La compréhension du processus de création institutionnelle et le sens dans lequel il s’oriente se réalisent par l’identification des principaux types de pratiques mobilisés au cours du temps (Lawrence et Suddaby, 2006). Ces auteurs ont proposé des ensembles de pratiques différentes dans lesquels les acteurs mobilisent des actions visant la création de nouvelles institutions. Ils les ont synthétisées au

sein de trois principaux leviers: politique, normatif et cognitif. Pour cela, on parle de travail politique, travail normatif et travail cognitif.

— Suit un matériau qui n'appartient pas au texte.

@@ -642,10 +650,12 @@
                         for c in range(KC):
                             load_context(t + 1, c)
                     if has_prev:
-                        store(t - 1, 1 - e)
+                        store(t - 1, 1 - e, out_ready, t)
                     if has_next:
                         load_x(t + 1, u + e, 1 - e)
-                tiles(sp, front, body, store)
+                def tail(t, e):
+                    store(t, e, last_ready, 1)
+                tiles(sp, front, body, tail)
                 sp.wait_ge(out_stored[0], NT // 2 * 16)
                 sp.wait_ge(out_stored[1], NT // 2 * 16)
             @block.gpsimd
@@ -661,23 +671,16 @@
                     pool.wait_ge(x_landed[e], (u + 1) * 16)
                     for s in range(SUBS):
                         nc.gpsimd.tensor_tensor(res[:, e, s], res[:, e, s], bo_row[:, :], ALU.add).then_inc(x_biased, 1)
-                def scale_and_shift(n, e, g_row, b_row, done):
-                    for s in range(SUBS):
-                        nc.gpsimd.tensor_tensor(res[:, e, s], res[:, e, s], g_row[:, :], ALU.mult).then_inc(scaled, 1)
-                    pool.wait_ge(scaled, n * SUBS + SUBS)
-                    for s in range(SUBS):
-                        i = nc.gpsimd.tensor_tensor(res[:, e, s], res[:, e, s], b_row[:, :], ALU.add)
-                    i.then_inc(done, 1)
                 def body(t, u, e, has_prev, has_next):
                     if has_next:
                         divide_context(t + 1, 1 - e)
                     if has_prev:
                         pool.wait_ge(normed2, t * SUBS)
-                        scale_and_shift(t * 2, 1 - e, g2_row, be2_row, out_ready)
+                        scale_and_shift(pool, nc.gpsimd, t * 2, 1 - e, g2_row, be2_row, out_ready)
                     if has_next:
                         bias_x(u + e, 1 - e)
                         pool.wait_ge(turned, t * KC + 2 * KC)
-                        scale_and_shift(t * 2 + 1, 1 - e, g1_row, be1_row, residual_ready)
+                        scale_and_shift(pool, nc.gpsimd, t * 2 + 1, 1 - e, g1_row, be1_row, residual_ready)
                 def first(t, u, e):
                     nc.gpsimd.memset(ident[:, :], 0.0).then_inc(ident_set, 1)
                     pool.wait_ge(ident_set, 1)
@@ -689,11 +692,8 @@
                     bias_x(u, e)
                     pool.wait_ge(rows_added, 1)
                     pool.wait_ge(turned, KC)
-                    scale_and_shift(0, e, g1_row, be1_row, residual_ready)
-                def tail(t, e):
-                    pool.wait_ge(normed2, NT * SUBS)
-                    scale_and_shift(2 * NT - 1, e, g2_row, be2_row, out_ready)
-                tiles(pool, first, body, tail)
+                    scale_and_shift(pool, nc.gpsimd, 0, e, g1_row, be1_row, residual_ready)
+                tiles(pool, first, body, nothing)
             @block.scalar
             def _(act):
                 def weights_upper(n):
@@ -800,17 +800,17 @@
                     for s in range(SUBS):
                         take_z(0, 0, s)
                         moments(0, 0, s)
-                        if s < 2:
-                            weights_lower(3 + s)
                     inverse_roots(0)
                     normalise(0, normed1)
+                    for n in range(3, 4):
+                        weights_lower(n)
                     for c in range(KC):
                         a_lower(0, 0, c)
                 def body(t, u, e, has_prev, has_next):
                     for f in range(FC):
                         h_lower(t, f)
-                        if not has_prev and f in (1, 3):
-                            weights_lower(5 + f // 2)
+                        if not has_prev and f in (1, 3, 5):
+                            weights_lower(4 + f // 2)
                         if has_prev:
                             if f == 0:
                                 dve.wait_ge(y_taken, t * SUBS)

Le premier levier, politique, comprend les pratiques de plaidoyer, de définition et de motivation. Ce levier renvoie au « travail politique par lequel les acteurs rétablissent les règles, les droits de propriété et les frontières qui encadrent l'accès aux ressources matérielles » (Lawrence et Suddaby, 2006 : 15). Ces pratiques politiques ont comme objectif la construction d’une légitimité vis-à-vis de l’extérieur (Ben Slimane et Leca, 2010), car lorsqu’émerge une institution, il nécessaire dans un premier temps que celle-ci soit connue auprès des parties prenantes, et, à la dernière étape du processus, tenue pour acquise par eux (Huault et Leca, 2009). Par exemple, les communiqués diffusés auprès du grand public et des pouvoirs publics sont un exemple d’actions qui visent à rendre un réseau légitime. Le travail politique englobe également les pratiques qui visent à doter l’organisation de ses propres règles de fonctionnement (Huault et Leca, 2009); par exemple, les actions liées à la structuration et la régulation des relations entre les membres d’un réseau interorganisationnel. On peut voir que ces deux volets du travail politique peuvent être interdépendants, puisque la construction de la légitimité peut se faire aussi par la diffusion des règles et des principes qui orientent le fonctionnement du réseau.

Le deuxième levier, normatif, regroupe les actions par lesquelles les systèmes de croyances sont reconfigurés (la construction d’identités, changement de normes et formation de réseaux de relations). Enfin, le dernier levier, cognitif, regroupe les actions qui visent à faire le lien entre les nouvelles pratiques et les anciennes, à élaborer et théoriser les relations de cause à effet, et à former les acteurs (les éduquer). Évidemment, cette formation a comme but de fournir aux acteurs l’information, les connaissances et les compétences nécessaires pour s’approprier de l’institution.